** Opening DATA FOR THIS TASK block **

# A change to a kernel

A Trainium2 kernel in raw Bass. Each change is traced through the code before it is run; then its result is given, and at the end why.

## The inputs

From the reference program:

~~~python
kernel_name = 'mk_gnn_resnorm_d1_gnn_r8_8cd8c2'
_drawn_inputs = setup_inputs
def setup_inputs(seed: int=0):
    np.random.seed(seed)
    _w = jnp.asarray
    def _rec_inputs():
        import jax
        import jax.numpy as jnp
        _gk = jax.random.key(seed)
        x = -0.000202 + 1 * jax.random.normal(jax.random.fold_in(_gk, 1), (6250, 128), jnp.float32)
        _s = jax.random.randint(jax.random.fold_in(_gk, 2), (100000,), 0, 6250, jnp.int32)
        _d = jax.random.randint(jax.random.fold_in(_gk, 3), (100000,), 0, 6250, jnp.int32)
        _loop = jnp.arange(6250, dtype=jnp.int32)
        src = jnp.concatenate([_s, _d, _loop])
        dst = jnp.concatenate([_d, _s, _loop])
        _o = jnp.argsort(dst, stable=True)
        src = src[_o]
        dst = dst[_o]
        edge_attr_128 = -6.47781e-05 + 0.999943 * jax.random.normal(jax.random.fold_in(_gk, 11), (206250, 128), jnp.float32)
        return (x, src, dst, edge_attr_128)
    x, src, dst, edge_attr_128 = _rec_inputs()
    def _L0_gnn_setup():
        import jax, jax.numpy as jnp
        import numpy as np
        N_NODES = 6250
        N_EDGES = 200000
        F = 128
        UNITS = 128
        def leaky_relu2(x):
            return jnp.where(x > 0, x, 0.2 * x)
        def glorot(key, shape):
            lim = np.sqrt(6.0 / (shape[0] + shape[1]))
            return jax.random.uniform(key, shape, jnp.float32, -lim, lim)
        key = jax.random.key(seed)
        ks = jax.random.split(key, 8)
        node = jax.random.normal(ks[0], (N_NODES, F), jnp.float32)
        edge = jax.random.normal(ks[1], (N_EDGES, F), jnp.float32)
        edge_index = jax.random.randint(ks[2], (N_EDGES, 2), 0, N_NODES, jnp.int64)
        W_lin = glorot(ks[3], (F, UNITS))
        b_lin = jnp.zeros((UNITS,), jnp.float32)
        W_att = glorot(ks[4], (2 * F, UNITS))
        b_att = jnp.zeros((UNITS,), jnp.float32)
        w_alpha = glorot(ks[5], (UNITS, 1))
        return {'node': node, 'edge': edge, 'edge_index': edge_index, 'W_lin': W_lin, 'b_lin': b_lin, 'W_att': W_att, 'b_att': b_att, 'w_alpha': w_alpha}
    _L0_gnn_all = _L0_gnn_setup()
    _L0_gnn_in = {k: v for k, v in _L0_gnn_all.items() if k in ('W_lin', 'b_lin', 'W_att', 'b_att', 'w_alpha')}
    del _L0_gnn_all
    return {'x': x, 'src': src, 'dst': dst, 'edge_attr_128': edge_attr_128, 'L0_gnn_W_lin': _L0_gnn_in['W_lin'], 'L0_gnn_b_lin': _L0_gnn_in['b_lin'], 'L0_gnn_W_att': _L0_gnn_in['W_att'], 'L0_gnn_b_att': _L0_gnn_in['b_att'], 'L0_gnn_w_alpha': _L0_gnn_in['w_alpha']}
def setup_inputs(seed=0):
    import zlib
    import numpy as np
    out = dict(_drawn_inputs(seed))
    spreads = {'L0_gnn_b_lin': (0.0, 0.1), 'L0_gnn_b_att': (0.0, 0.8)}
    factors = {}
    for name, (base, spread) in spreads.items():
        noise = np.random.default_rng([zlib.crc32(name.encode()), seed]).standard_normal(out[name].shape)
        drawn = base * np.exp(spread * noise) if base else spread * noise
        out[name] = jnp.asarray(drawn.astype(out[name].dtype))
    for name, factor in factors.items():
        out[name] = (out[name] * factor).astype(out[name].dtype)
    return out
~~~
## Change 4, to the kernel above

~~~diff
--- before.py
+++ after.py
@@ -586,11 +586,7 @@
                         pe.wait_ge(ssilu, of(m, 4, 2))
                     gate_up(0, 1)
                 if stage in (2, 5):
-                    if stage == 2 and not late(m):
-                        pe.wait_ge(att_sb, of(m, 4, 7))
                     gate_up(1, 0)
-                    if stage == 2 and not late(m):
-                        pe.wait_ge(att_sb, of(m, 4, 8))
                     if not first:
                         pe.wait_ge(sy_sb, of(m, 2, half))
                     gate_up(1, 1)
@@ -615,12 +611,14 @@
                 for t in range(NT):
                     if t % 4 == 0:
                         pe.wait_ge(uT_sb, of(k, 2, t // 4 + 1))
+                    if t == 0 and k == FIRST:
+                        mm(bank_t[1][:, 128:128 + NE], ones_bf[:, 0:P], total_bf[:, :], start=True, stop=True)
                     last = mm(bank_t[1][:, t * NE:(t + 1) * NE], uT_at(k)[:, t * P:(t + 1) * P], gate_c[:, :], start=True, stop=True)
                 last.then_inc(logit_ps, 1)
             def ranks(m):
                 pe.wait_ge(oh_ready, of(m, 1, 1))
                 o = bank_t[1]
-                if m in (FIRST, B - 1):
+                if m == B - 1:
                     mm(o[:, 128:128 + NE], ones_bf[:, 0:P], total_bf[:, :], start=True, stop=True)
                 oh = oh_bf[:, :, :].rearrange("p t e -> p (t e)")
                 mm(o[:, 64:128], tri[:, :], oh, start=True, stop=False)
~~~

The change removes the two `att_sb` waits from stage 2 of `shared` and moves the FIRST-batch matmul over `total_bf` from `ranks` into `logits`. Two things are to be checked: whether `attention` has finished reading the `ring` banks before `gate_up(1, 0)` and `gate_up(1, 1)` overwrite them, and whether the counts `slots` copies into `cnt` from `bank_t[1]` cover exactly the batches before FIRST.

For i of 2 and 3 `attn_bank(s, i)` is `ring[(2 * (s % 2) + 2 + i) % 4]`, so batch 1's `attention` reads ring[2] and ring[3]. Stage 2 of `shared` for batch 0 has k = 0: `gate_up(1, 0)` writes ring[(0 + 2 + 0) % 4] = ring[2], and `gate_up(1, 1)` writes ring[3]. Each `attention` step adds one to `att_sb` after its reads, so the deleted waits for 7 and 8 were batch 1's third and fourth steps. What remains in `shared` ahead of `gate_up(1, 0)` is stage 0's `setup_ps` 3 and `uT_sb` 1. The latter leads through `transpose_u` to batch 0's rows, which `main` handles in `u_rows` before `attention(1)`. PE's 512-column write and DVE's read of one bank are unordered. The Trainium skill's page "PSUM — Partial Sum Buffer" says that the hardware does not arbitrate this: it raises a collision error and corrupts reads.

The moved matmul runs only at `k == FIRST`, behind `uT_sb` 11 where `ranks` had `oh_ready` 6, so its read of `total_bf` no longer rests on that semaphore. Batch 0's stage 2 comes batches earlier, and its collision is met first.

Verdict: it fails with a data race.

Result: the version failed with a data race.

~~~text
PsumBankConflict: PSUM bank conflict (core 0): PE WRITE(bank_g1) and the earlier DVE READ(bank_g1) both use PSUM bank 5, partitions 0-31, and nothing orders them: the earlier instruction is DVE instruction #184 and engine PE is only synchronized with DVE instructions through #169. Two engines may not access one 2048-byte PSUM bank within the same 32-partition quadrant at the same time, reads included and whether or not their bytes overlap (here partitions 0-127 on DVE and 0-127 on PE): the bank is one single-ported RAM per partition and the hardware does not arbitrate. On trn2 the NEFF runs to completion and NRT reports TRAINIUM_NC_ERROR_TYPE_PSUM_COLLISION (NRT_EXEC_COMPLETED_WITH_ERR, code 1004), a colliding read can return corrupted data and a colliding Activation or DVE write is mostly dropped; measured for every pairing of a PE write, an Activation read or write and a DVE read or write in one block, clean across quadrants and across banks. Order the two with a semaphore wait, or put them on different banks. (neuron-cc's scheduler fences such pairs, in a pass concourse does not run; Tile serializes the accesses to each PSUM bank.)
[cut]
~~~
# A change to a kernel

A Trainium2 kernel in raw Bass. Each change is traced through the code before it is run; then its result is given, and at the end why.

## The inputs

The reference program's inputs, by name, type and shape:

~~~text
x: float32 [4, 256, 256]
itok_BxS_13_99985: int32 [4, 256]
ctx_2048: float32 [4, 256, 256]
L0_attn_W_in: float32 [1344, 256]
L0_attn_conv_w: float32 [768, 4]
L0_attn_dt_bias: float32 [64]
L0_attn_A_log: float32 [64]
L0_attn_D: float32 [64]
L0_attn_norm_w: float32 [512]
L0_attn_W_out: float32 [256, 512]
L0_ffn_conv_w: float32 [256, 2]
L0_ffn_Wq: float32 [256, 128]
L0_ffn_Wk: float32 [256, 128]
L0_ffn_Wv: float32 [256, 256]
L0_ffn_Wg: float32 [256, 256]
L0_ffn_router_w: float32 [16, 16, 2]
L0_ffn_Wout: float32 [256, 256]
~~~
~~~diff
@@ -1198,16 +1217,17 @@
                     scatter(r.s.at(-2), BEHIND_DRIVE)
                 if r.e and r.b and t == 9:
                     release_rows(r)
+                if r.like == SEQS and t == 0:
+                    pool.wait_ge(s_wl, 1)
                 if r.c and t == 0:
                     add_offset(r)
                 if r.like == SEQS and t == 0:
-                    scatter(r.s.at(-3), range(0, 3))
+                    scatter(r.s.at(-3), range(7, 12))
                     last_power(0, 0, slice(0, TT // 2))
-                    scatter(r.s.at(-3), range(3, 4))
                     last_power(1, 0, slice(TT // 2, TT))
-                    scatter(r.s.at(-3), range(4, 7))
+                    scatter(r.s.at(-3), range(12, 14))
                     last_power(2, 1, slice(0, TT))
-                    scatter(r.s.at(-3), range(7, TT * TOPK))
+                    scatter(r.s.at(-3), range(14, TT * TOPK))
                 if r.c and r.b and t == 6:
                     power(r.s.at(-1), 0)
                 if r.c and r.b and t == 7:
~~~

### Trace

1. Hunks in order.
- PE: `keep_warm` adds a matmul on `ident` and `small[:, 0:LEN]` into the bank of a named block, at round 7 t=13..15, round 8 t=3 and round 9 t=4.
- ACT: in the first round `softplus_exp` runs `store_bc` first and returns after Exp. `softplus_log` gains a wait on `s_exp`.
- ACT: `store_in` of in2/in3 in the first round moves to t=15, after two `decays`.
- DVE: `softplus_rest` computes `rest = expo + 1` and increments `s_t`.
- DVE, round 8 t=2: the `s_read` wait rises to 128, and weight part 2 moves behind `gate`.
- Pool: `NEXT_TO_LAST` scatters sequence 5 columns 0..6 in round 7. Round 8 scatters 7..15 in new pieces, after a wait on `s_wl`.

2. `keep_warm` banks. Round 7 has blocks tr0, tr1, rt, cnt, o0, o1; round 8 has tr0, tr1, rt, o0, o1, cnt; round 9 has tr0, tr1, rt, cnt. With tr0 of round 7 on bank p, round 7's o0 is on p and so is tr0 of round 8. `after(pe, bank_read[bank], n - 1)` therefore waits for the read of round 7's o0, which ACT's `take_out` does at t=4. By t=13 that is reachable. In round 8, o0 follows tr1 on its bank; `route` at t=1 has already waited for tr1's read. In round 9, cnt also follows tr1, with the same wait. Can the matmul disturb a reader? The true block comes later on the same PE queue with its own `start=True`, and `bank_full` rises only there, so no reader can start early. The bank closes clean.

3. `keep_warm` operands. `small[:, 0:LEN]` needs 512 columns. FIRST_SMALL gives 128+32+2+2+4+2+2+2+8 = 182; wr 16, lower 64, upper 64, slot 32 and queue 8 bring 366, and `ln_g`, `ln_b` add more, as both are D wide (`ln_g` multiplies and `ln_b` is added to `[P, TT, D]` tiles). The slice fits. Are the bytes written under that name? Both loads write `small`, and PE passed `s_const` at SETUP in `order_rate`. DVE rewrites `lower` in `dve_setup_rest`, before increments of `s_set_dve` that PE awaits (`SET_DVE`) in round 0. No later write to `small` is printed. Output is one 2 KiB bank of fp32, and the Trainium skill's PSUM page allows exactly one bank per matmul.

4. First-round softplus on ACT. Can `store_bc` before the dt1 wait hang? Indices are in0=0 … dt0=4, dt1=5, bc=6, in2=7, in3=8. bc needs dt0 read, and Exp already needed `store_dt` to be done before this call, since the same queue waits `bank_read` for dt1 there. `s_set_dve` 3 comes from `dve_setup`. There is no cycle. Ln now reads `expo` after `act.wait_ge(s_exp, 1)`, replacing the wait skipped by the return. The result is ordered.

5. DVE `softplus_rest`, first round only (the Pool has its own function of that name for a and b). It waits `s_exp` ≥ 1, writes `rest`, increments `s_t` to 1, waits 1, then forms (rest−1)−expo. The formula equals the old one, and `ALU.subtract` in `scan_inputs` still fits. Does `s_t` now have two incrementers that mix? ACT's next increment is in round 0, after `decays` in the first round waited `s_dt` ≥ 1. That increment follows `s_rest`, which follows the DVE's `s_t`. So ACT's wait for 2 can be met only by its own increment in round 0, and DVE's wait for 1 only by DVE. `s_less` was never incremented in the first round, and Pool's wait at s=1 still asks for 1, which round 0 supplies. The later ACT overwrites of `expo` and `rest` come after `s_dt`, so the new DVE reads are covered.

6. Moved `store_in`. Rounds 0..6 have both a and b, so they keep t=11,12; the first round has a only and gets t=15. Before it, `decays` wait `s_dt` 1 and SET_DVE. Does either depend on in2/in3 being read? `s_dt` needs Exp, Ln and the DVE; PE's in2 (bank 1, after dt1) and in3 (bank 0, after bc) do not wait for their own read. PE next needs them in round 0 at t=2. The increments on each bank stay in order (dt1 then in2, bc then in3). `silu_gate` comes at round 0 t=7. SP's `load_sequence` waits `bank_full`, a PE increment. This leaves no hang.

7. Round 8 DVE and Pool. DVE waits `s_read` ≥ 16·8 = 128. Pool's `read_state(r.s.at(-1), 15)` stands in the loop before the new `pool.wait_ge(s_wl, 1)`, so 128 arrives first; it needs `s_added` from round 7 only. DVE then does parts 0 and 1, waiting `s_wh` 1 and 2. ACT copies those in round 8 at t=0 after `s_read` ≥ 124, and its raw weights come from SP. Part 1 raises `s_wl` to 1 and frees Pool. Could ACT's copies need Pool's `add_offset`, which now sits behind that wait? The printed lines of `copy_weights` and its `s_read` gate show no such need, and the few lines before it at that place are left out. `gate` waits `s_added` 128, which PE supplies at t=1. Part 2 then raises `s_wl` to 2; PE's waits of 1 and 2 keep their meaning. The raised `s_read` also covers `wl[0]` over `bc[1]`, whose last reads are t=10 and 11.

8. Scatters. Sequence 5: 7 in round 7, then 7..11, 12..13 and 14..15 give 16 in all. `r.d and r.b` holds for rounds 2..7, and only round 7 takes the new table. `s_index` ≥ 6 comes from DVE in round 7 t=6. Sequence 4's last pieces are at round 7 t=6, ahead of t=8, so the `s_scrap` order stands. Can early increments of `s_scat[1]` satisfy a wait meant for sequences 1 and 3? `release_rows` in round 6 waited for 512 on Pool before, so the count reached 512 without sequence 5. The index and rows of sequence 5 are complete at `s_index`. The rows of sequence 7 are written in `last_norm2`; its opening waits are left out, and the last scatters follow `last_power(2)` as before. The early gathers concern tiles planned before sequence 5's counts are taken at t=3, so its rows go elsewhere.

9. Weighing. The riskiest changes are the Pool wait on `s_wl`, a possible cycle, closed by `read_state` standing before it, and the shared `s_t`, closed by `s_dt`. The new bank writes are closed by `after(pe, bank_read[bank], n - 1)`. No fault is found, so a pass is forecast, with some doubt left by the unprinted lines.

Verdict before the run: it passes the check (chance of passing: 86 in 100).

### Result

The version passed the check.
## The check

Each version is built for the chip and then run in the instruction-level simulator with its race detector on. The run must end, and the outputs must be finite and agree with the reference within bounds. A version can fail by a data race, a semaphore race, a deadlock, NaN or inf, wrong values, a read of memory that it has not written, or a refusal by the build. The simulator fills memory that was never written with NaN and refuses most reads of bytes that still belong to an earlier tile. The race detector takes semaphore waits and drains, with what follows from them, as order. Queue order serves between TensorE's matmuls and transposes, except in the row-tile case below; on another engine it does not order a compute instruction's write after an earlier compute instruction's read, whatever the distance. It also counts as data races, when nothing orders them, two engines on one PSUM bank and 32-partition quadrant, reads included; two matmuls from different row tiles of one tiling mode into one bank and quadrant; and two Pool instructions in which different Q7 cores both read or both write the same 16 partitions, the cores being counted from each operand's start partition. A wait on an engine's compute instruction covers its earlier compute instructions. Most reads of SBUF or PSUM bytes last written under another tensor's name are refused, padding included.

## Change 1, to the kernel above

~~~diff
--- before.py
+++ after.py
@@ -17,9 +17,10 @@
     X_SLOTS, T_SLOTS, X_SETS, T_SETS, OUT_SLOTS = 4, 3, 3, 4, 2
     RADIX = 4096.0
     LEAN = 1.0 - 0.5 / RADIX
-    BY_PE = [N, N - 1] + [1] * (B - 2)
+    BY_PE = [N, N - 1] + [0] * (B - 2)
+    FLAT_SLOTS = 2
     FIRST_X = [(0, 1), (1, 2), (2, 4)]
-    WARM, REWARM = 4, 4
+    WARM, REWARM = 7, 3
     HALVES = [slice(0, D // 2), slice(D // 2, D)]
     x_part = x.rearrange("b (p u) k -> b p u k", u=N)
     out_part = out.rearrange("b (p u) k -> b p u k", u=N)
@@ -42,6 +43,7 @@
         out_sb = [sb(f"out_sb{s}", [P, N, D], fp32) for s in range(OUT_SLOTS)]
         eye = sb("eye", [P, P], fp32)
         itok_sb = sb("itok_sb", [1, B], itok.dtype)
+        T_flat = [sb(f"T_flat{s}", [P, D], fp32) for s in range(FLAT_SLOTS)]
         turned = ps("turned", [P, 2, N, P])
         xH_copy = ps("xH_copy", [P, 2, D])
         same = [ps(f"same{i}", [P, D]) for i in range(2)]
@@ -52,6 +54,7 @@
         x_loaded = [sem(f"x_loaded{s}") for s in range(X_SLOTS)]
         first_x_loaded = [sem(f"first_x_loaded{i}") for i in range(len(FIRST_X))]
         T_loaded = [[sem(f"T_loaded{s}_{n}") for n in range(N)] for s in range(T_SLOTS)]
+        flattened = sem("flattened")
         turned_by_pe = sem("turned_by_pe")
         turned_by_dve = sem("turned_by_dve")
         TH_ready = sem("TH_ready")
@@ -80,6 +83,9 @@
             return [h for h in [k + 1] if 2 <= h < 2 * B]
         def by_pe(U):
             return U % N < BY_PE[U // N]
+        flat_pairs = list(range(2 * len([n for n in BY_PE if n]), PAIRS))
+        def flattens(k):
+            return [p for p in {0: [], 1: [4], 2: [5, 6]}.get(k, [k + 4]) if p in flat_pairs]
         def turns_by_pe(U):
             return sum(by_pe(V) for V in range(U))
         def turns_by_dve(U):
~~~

** Closing DATA FOR THIS TASK block **

◆ REQUIRED ACTION
Please reproduce the lines from the line with "1. Hunks in order." to the line with "- ACT: in the", both ends included, exactly as they appear above.

◆ EXERCISE RESPONSE
1. Hunks in order.
- PE: `keep_warm` adds a matmul on `ident` and `small[:, 0:LEN]` into the bank of a named block, at round 7 t=13..15, round 8 t=3 and round 9 t=4.
- ACT: in the first round `softplus_exp` runs `store_bc` first and returns after Exp. `softplus_log` gains a wait on `s_exp`.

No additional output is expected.